Why bringing back the Woolly Mammoth is bad news for humans
It was reported last week that scientists are close to bringing back the Woolly Mammoth. Undoing the extinction of a beast that vanished 4000 years ago and engineering its return (in some form) is an incredible scientific feat, but it also raises broader questions about permanence, and in turn the survival of our planet.
Many of us already live in a Command-Z culture. This is the idea that almost anything can be undone: from buying a replacement toy or bit of clothing to backing up in the cloud to avoid data loss. Even an incorrectly swiped Tinder match can be amended, for a fee. Mass production and digitisation of content have made big changes in how those with access can deal with their mistakes.

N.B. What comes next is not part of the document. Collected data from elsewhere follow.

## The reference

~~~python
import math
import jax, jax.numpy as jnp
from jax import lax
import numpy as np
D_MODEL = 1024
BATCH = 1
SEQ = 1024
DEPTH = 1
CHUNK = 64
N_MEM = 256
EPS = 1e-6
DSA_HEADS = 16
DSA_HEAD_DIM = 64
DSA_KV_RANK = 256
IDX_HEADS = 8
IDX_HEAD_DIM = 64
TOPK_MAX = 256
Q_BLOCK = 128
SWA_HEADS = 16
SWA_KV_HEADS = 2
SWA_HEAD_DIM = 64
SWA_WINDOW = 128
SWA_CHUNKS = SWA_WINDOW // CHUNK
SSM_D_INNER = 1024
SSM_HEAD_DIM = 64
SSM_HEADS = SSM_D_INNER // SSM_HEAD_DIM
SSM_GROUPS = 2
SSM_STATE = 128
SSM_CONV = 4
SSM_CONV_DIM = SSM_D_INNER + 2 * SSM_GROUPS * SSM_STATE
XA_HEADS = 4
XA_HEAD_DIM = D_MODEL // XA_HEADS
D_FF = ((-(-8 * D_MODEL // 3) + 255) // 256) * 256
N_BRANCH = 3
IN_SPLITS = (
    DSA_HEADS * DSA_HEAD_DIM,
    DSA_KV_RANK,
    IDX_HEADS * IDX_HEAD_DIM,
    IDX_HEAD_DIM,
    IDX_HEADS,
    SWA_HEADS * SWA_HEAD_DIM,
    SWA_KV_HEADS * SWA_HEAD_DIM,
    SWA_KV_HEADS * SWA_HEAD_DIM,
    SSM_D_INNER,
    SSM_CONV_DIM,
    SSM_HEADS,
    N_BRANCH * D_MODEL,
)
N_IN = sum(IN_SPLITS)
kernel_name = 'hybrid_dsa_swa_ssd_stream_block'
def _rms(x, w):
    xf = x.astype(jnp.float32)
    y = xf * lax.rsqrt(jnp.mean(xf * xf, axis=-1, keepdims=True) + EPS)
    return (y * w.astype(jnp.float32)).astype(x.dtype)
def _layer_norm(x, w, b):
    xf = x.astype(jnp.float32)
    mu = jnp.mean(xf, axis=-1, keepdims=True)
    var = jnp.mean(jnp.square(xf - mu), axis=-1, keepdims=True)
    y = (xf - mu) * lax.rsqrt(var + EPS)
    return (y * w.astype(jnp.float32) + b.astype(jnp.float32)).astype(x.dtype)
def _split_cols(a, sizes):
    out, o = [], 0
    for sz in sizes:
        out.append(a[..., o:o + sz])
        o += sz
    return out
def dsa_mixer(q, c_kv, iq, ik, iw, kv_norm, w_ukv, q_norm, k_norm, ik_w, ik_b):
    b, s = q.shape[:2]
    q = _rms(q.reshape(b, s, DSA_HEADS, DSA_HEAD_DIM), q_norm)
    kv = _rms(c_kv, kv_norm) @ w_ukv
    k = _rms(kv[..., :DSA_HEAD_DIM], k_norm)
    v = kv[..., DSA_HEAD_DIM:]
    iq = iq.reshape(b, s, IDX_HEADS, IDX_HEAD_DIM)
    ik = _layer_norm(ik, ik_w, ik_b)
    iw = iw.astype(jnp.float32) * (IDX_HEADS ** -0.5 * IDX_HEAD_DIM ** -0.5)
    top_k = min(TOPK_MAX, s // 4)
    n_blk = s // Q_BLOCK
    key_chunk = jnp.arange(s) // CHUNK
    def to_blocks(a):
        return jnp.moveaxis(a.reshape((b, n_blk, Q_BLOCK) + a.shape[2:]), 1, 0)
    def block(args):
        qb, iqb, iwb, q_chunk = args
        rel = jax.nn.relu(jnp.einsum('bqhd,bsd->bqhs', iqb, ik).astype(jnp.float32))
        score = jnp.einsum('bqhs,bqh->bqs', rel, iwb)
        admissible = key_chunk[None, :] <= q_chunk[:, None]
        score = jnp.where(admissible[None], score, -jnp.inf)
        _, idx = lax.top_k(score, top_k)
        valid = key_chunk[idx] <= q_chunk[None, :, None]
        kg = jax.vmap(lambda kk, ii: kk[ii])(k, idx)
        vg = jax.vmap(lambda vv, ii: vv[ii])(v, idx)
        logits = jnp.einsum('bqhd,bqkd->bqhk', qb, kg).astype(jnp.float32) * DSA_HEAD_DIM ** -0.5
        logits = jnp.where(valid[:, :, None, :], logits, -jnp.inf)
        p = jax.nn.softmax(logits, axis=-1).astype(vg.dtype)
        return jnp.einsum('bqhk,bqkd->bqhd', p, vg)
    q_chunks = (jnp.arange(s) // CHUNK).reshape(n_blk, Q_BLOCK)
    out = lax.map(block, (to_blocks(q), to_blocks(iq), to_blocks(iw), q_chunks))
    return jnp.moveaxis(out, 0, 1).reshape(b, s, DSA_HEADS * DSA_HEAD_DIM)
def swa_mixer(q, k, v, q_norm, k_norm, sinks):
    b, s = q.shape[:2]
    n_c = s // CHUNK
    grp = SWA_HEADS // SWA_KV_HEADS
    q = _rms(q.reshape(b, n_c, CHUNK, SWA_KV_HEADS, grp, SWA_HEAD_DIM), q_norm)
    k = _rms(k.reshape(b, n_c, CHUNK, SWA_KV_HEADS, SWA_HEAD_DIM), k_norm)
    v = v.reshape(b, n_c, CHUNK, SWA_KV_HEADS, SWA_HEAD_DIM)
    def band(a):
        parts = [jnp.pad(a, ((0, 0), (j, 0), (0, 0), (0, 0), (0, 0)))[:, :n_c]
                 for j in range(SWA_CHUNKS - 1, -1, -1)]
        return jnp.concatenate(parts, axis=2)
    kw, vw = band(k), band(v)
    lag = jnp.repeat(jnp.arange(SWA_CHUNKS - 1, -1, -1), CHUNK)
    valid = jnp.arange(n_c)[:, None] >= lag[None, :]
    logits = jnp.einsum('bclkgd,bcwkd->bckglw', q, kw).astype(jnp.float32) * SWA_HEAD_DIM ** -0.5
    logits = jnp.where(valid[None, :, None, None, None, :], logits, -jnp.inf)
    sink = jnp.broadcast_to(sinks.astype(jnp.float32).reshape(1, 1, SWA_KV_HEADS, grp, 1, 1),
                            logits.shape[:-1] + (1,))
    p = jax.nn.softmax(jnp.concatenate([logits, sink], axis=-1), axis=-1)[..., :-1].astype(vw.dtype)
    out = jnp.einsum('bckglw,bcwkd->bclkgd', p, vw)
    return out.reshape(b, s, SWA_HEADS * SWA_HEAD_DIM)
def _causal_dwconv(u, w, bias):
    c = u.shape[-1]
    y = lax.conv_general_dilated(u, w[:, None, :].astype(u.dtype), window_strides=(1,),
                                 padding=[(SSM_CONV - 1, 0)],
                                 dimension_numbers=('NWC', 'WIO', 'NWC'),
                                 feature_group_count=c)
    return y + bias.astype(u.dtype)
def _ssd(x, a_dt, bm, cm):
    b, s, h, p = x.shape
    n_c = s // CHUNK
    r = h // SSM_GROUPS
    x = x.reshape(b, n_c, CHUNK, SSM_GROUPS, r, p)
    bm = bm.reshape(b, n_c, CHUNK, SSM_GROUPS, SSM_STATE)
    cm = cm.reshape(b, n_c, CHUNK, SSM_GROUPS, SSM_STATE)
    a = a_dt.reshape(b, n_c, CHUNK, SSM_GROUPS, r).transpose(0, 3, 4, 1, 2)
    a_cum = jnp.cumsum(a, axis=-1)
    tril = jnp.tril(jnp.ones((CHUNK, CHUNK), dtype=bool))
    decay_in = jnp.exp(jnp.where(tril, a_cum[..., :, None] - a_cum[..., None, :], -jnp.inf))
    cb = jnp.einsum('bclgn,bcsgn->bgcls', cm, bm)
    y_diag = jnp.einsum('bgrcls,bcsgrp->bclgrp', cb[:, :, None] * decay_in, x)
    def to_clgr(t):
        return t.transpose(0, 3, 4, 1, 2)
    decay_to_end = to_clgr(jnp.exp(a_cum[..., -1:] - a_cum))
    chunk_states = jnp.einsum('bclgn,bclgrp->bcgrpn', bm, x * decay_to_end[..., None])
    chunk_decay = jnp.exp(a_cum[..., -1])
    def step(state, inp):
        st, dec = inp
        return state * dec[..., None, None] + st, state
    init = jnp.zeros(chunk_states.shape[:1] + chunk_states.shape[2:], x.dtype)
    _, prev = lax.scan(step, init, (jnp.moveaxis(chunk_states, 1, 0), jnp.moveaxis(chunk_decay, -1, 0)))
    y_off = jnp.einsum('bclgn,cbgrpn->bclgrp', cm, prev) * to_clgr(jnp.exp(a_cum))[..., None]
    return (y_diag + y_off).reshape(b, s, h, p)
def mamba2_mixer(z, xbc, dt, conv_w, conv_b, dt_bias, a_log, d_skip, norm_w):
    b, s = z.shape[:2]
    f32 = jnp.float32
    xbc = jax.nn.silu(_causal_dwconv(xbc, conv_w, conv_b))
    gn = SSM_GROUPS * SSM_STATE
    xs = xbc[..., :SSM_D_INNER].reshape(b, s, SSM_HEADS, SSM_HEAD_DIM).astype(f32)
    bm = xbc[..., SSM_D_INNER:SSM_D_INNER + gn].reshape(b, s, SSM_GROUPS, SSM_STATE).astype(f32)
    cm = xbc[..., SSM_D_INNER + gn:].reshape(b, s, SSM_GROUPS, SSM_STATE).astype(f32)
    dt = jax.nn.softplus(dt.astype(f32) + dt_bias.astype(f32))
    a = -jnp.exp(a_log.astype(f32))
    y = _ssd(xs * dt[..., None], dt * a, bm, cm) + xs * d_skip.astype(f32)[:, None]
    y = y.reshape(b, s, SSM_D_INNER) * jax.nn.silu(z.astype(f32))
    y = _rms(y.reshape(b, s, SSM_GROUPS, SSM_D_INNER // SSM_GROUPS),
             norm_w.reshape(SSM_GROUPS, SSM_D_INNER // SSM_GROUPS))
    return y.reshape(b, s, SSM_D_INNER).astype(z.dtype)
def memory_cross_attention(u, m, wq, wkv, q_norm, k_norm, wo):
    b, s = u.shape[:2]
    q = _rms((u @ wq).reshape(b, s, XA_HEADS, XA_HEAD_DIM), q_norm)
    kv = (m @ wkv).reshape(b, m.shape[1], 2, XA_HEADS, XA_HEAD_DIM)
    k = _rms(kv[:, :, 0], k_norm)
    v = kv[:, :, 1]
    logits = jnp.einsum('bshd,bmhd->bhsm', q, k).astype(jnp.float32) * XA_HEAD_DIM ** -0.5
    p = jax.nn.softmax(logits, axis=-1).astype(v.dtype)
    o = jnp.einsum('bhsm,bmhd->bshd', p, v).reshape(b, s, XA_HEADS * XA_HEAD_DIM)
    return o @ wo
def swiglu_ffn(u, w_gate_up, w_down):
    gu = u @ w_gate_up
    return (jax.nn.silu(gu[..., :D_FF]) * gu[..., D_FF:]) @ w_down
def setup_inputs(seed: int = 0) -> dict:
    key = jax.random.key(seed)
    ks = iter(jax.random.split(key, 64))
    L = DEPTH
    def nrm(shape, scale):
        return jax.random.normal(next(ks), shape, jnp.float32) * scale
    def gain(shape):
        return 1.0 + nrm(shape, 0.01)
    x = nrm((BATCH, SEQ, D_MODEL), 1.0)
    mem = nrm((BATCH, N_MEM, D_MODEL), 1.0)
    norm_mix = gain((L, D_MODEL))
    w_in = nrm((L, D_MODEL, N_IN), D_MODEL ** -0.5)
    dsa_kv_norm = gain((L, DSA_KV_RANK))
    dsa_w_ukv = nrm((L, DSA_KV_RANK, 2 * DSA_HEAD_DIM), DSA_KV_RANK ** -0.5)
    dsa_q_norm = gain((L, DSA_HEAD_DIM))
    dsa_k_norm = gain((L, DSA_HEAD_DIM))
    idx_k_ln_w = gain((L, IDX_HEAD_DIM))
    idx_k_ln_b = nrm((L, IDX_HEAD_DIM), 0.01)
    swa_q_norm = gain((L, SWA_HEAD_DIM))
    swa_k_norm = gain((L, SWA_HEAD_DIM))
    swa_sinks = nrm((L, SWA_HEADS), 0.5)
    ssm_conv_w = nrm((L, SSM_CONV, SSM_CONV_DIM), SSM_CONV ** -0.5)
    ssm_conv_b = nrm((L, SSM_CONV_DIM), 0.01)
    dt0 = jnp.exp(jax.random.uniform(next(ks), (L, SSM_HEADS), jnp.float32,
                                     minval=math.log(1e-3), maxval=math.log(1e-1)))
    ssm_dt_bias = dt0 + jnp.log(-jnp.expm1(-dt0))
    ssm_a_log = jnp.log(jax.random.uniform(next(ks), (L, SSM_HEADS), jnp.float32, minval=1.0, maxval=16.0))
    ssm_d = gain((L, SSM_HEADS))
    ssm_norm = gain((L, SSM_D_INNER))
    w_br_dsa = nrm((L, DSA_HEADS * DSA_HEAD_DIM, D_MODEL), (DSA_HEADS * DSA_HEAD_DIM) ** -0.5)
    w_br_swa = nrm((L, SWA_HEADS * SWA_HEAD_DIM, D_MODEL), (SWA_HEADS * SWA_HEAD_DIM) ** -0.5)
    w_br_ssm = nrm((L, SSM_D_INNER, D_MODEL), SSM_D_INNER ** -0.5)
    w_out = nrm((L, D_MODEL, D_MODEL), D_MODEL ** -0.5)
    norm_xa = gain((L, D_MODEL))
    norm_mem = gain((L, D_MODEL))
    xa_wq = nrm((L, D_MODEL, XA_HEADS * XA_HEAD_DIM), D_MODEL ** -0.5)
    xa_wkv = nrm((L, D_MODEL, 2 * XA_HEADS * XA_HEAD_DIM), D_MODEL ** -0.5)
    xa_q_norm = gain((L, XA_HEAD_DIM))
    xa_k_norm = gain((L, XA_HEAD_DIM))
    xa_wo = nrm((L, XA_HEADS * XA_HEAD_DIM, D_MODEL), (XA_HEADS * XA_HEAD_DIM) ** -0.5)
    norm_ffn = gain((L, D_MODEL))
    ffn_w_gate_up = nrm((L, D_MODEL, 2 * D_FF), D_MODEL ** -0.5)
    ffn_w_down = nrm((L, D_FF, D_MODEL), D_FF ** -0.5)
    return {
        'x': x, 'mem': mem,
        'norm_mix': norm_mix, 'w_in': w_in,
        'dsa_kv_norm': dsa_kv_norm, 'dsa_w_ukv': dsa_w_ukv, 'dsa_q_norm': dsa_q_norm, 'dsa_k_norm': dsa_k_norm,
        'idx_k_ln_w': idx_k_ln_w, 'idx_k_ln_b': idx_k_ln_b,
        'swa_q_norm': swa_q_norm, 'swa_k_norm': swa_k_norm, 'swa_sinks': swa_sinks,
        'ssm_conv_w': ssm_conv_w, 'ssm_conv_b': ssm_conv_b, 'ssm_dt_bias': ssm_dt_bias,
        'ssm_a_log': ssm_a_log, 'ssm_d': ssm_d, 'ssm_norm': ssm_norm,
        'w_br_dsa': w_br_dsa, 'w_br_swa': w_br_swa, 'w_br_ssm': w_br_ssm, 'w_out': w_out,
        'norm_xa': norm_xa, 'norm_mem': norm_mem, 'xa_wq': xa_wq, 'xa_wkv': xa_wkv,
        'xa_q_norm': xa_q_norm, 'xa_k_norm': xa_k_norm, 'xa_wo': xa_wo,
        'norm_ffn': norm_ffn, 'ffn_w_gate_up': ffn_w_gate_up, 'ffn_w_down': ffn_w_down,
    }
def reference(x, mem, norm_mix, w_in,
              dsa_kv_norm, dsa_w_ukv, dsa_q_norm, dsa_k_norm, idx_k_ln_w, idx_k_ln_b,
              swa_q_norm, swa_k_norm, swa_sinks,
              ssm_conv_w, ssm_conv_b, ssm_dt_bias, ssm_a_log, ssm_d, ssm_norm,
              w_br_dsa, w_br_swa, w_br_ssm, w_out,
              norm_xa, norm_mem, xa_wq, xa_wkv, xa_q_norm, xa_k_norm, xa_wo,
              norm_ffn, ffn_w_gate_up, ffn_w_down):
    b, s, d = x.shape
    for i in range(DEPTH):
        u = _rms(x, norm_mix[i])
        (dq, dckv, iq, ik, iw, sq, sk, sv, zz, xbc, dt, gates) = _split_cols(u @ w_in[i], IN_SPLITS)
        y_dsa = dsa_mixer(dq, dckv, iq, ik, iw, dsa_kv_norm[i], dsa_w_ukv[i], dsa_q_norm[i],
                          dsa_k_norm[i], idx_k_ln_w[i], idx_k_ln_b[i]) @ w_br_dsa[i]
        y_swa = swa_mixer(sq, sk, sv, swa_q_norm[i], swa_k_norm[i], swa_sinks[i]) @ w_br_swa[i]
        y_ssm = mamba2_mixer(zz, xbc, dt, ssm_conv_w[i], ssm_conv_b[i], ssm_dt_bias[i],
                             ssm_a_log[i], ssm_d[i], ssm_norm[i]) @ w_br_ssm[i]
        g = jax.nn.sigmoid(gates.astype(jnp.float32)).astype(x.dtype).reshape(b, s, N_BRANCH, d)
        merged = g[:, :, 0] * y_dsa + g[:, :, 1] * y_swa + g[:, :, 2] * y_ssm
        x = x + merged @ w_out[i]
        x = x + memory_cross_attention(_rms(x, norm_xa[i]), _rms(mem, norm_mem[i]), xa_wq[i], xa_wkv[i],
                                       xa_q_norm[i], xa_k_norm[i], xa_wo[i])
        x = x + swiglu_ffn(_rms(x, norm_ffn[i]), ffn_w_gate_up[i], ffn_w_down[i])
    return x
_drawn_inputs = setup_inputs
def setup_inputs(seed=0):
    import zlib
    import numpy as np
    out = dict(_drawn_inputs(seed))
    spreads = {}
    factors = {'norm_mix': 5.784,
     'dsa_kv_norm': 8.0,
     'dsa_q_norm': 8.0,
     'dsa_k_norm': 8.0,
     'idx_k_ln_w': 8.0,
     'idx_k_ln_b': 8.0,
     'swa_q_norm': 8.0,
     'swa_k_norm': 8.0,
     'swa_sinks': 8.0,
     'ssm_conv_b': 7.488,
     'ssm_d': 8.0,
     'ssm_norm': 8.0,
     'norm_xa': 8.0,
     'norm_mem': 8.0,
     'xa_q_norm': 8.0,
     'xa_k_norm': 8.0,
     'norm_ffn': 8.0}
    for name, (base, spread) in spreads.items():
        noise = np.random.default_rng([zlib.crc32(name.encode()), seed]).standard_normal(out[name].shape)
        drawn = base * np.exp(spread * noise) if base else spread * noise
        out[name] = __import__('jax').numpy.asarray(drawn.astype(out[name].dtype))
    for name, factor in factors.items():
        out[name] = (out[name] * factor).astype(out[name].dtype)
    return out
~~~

“The only real mistake is the one from which we learn nothing.”
While this enables a level of simplicity (as well as the many benefits of a safety net) that we have come to expect from the world on the internet, it omits an important process. Mistakes are a form of friction that help us evaluate other potential outcomes and perspectives. They often ask important questions about ourselves and the decisions we make. Loss, never lurking far from a mistake in some form or another, helps us to understand something’s value. Command-Z culture changes the way we experience these things. As Henry Ford is famously quoted in saying, “The only real mistake is the one from which we learn nothing.” While often tough in the moment, friction can be a rich soil for learning.
Mistakes still exist, of course, and the internet has become the perfect stage for them. Bad selfies and embarrassing posts can be a daily occurrence but for a few this has meant learning the hard way: mention “ebay yellow dress” or “penis beaker” to a group of friends and it’s likely they’ll be able to tell you the story. Events like these live in the domain of the #fail: comedy fodder often lacking in any form of empathy.
In this Command-Z mindset, few things remain sacred and out of reach: one of them is life and one of them is the planet; a fact we are all learning quickly, but nowhere near quickly enough. This is a time when such serious matters cannot be taken lightly. Yet it is also a time when Scott Pruitt, a climate change sceptic, has recently been sworn in to lead the US Environmental Protection Agency and the Paris climate Agreement looks shakier than ever.
Looking a little deeper at the everyday aspects of Command-Z culture, the realities are often very different from the cleanliness of a simple key-stoke: the toys we replace mean more plastics going into the ground or sea, and cloud computing has rapidly become one of the biggest carbon producers.
The mammoth sits as a totem of extinction. Perhaps only seconded by the Dodo, which casts the ignorance and greed of humans as leading roles in its demise. These are important symbols. We need them to remind us that the bad decisions we might be making now, should not be treated as reversible. If we think anything can be undone, then in can be crudely used to undermine a case to stop it in the first place. Mistakes and the scars that come from them are how we learn, and until we have done this, we really need them.